Assignment.
Pull out every line of the listing below where "kernels" appears.

Extracted data.

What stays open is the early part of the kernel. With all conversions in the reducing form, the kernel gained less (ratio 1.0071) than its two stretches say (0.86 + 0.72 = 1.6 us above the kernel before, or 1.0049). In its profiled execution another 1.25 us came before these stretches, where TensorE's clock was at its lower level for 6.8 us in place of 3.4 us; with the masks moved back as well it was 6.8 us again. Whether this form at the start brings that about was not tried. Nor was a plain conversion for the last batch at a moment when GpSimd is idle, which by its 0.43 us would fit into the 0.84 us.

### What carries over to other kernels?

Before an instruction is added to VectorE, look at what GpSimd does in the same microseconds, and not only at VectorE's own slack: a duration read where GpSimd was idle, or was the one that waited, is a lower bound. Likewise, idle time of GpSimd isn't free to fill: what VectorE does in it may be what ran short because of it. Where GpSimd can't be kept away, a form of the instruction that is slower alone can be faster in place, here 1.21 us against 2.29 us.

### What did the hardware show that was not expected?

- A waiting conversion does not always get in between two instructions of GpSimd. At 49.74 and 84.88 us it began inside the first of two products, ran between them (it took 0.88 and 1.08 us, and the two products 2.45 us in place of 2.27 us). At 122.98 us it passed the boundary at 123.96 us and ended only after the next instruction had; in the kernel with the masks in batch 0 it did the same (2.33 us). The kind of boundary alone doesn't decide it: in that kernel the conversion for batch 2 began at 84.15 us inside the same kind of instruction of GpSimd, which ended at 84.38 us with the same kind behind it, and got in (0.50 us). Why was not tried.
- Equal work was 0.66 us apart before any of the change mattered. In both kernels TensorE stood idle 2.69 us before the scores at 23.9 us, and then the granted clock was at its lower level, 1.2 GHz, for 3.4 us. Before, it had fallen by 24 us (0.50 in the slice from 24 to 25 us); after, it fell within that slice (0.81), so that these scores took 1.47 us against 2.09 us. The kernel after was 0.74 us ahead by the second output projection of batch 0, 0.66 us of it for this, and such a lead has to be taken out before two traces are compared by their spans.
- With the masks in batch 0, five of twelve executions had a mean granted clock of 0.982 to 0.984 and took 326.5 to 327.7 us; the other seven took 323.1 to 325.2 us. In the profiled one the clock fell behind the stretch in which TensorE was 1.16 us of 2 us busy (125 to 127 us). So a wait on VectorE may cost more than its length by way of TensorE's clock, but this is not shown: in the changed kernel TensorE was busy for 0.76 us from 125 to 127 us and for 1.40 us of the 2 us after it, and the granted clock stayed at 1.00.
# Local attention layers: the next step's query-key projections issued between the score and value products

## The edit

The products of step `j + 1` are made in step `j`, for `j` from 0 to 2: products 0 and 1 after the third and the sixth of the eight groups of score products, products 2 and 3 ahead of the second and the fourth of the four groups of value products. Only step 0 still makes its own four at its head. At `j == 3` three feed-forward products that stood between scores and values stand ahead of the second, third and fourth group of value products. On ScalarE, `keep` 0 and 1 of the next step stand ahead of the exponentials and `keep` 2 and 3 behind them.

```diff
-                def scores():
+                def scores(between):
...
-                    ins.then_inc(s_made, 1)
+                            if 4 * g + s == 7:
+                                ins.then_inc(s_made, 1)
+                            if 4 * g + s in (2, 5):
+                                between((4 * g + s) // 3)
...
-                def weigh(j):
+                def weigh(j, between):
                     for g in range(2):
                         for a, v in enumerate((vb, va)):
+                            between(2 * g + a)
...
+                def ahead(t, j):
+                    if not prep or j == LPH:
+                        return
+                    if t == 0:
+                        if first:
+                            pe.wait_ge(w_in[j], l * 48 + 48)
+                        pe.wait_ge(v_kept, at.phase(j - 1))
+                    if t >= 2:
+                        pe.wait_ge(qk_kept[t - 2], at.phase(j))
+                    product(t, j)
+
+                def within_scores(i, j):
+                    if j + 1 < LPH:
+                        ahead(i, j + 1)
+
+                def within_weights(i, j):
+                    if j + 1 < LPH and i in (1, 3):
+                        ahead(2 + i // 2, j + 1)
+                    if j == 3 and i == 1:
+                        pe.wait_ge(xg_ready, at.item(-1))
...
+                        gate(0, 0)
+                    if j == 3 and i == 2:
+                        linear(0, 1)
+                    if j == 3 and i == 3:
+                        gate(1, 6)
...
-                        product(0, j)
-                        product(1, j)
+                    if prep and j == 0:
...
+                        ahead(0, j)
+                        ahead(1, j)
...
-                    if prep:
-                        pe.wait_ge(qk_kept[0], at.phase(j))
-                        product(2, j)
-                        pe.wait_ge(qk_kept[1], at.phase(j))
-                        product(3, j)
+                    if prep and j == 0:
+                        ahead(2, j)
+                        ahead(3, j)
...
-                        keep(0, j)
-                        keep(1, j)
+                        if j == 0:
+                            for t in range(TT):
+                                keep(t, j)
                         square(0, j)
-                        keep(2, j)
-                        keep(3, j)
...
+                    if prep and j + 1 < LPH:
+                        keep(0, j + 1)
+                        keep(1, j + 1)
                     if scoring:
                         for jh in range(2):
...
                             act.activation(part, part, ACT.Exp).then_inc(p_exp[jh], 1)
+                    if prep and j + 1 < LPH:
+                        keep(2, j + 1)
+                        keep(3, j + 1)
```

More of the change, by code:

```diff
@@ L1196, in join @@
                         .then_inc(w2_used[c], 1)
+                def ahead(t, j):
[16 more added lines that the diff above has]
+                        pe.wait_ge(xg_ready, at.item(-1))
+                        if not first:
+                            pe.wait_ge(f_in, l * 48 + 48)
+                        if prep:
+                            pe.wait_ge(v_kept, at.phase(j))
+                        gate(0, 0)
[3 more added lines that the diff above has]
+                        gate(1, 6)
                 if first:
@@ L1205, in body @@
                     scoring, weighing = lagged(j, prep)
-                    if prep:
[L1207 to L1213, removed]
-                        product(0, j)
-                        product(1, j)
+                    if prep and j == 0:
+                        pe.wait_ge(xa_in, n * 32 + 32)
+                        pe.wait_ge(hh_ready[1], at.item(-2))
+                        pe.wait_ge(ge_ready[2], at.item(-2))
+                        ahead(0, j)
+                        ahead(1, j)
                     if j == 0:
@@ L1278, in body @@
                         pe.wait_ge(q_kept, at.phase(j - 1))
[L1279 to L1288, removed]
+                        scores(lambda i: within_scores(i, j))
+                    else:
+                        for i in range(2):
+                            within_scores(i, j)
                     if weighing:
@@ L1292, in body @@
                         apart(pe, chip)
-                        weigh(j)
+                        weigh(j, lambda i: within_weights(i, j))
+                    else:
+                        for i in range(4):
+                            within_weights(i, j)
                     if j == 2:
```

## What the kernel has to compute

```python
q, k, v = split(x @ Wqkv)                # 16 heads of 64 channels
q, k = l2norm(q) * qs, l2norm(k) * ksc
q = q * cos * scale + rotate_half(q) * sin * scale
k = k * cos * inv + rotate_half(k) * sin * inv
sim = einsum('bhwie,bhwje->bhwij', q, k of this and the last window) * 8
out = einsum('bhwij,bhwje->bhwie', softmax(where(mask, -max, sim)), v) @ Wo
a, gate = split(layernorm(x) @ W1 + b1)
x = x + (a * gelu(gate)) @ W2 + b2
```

Task result.
### What carries over to other kernels?
- Equal work was 0.66 us apart before any of the change mattered. In both kernels TensorE stood idle 2.69 us before the scores at 23.9 us, and then the granted clock was at its lower level, 1.2 GHz, for 3.4 us. Before, it had fallen by 24 us (0.50 in the slice from 24 to 25 us); after, it fell within that slice (0.81), so that these scores took 1.47 us against 2.09 us. The kernel after was 0.74 us ahead by the second output projection of batch 0, 0.66 us of it for this, and such a lead has to be taken out before two traces are compared by their spans.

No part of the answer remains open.